═════ DATA EXTRACTS ═════

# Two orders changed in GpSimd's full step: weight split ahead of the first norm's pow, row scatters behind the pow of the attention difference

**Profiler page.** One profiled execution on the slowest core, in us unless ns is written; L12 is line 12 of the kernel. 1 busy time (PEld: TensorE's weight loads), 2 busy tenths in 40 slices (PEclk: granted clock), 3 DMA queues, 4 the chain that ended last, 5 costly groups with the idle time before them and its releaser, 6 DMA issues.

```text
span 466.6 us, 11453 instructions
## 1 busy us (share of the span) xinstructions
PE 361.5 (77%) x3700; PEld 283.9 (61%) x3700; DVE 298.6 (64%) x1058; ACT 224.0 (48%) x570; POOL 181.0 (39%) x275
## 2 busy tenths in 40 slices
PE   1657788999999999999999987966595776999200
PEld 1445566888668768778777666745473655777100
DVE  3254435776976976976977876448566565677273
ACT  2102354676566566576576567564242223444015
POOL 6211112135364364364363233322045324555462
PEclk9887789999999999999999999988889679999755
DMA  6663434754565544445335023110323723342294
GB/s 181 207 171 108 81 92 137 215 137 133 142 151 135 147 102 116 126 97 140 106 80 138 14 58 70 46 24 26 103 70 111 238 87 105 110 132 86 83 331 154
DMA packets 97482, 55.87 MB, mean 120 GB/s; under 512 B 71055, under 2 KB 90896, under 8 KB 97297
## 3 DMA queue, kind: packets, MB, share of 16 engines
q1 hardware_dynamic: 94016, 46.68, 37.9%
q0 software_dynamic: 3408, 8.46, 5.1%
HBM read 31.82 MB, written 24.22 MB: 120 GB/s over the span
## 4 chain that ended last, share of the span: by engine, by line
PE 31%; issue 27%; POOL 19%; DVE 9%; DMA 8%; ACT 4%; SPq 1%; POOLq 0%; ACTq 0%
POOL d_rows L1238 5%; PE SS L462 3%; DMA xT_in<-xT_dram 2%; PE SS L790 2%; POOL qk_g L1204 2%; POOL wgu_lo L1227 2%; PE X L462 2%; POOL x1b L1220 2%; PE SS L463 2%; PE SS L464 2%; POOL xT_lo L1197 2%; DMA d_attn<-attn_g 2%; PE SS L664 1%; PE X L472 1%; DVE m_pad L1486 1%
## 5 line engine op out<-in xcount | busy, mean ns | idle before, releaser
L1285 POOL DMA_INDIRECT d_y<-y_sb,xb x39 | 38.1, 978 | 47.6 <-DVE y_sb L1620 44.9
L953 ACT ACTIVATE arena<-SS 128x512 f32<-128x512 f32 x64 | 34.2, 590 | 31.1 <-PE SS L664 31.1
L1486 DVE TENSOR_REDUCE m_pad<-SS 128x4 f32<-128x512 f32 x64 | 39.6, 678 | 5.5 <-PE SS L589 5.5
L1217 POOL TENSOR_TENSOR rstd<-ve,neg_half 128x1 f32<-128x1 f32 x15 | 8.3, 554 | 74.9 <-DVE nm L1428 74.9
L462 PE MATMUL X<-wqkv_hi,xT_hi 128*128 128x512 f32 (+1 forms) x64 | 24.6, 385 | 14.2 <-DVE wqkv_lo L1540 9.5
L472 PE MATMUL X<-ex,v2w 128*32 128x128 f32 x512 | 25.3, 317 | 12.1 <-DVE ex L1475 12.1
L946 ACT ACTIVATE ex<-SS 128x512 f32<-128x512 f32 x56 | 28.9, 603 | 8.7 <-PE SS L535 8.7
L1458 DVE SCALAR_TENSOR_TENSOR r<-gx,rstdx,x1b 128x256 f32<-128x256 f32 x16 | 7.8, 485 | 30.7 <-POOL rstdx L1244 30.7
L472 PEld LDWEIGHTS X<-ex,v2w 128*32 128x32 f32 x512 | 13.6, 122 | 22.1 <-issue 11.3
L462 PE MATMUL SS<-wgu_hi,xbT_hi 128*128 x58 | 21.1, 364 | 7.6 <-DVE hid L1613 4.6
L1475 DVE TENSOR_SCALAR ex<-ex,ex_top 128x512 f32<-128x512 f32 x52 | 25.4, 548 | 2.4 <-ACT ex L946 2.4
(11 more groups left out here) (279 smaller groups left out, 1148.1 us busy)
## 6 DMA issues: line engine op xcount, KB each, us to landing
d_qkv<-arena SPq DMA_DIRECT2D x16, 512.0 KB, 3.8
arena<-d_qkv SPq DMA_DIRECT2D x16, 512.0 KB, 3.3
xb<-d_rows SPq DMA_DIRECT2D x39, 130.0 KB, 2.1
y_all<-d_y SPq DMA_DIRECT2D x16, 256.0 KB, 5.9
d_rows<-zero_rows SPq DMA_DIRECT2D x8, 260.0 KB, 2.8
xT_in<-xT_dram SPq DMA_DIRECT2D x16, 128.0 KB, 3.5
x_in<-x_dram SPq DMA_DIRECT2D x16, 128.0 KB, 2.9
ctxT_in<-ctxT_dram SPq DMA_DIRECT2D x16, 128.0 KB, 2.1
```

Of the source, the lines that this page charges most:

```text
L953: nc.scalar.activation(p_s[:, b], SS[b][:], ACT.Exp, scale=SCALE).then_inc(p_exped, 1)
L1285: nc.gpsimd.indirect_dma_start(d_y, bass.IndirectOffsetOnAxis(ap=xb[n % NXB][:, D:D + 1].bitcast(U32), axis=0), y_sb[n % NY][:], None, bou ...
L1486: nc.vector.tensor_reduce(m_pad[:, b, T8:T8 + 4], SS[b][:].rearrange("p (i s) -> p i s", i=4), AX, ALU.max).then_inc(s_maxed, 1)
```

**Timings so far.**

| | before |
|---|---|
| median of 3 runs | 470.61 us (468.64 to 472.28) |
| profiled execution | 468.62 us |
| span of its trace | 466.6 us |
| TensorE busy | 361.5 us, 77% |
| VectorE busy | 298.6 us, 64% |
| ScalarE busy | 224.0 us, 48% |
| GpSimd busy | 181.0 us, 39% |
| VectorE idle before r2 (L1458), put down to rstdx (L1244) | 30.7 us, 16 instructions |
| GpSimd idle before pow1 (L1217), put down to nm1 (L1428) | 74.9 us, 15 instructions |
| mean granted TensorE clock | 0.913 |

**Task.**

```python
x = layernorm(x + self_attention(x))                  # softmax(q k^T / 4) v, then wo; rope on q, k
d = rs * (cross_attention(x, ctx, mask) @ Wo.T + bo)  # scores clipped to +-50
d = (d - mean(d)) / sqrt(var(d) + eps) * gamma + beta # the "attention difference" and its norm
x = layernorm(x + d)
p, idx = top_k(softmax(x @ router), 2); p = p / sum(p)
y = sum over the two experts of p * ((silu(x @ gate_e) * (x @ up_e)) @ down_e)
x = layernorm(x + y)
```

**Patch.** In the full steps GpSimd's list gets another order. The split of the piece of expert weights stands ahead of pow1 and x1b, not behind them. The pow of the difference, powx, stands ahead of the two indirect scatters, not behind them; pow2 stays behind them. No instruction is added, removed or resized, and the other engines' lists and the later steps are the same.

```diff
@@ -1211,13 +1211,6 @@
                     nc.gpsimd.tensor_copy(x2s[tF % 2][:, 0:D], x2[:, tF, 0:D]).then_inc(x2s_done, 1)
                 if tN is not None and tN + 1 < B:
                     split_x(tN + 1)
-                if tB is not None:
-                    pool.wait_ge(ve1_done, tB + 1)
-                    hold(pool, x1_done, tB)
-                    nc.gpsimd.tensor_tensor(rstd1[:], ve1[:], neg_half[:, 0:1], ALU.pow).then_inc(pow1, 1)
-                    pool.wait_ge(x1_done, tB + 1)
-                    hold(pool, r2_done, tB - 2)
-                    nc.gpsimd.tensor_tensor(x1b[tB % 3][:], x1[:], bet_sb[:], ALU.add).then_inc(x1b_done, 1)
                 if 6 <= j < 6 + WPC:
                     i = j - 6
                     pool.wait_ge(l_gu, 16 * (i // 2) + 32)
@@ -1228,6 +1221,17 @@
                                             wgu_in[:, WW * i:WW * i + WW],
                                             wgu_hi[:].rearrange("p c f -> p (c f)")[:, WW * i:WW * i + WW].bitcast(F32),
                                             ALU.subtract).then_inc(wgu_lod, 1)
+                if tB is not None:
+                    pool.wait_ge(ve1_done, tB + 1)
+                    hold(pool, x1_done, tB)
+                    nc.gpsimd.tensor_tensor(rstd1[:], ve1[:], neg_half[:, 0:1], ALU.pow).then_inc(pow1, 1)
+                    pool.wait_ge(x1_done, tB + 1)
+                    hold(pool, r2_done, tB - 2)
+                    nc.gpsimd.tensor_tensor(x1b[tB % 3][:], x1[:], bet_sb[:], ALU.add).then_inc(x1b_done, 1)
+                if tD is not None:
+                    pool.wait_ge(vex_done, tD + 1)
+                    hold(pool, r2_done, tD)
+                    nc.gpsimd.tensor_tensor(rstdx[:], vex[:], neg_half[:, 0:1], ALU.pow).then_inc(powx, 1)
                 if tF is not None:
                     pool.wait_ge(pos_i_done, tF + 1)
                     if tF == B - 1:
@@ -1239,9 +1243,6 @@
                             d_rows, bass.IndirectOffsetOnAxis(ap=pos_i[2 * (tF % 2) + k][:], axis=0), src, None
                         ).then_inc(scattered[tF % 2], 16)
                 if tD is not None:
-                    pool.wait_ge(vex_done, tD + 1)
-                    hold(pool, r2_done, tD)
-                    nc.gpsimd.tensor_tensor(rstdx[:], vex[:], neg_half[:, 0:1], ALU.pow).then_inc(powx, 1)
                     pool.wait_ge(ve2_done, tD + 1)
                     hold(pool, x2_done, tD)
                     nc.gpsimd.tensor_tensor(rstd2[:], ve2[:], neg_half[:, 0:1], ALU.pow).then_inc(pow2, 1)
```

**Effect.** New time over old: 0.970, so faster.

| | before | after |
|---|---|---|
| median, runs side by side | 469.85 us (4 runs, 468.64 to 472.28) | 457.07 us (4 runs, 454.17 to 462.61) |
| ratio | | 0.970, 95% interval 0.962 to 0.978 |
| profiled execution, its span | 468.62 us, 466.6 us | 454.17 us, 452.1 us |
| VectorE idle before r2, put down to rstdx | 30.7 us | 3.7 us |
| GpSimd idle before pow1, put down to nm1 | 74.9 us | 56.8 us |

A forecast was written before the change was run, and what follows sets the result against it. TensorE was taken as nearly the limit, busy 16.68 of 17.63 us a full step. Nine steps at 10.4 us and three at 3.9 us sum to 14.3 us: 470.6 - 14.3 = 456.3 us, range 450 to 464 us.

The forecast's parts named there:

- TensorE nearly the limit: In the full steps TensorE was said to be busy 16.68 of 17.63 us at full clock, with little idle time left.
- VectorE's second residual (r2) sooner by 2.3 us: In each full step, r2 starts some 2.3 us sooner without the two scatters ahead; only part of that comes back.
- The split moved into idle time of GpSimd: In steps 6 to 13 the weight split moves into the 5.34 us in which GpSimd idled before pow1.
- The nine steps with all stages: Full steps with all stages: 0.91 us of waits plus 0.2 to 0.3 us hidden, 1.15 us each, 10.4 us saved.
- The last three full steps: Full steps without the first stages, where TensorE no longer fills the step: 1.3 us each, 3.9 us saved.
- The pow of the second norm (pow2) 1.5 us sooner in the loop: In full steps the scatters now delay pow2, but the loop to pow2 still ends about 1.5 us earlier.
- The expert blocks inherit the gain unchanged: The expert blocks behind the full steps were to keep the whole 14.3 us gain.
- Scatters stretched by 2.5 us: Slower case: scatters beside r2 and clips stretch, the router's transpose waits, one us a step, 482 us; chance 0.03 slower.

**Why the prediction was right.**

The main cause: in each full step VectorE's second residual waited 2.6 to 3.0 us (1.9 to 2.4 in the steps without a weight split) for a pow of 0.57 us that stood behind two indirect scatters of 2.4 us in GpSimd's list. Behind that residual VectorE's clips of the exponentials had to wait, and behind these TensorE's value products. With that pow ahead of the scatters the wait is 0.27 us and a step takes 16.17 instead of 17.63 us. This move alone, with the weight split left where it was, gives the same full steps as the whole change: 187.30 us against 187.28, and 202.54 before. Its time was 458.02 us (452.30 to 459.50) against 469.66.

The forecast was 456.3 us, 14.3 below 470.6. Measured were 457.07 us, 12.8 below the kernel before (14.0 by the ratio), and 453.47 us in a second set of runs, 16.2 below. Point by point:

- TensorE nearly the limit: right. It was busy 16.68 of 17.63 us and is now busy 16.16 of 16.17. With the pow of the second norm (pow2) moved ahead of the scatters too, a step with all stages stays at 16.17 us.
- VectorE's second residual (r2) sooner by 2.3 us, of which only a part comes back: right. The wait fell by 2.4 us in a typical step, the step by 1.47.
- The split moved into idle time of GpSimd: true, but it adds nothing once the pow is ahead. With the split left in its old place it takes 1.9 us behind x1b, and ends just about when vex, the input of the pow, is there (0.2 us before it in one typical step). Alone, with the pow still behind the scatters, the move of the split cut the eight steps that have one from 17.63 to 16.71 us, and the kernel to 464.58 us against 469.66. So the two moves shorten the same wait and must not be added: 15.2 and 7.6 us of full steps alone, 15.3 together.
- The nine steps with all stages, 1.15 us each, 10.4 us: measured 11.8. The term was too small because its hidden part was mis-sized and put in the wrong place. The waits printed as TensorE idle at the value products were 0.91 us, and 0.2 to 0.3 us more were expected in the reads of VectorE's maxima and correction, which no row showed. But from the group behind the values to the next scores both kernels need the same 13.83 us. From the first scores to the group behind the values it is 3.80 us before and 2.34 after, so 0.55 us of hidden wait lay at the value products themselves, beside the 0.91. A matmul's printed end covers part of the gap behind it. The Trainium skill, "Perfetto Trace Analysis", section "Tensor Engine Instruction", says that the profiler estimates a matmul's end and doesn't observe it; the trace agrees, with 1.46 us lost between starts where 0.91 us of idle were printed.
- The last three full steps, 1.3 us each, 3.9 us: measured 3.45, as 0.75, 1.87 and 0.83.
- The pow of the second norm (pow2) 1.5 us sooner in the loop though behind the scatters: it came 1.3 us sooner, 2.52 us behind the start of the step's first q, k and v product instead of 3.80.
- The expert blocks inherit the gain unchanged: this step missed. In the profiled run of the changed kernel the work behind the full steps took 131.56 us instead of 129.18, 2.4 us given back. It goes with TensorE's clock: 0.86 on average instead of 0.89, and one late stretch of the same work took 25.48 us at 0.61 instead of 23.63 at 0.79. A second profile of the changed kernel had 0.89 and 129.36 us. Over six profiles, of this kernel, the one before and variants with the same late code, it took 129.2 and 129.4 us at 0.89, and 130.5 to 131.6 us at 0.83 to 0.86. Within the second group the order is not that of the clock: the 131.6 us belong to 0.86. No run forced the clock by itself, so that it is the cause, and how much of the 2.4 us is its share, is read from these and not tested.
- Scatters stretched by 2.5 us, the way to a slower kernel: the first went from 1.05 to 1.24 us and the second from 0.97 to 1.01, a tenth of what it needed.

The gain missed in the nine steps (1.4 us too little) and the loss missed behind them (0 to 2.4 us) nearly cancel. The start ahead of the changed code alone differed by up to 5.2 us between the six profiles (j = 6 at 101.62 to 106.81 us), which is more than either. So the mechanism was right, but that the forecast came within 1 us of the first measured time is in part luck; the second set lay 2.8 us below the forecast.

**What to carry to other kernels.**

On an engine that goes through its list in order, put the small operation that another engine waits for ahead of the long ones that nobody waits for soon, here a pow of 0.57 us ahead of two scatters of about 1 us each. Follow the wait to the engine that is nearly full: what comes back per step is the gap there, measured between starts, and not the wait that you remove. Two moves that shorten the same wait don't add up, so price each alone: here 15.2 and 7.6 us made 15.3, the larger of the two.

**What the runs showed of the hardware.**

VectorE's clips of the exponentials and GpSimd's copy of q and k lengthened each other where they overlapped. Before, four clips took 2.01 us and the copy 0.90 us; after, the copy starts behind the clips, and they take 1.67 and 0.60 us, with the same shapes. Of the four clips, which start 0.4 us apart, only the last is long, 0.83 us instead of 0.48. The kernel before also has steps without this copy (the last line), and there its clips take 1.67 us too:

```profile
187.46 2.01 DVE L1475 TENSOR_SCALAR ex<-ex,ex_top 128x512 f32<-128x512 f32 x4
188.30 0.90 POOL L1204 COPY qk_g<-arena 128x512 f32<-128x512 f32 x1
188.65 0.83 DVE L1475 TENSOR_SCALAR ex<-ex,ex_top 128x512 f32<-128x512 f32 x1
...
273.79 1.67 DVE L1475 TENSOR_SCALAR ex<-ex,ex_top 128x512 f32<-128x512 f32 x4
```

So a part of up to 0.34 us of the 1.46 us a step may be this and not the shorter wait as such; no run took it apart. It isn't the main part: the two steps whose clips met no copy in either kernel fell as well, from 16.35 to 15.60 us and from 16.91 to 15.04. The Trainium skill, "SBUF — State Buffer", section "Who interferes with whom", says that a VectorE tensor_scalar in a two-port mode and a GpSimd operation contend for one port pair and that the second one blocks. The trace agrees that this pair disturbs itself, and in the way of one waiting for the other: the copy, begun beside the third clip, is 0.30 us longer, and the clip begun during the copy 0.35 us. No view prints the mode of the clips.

═════

### [WHAT YOU NEED TO DO]
Across the data above, how many lines carry the word "kernels"? Only the number is needed.

### [ANSWER TO THIS EXERCISE]
2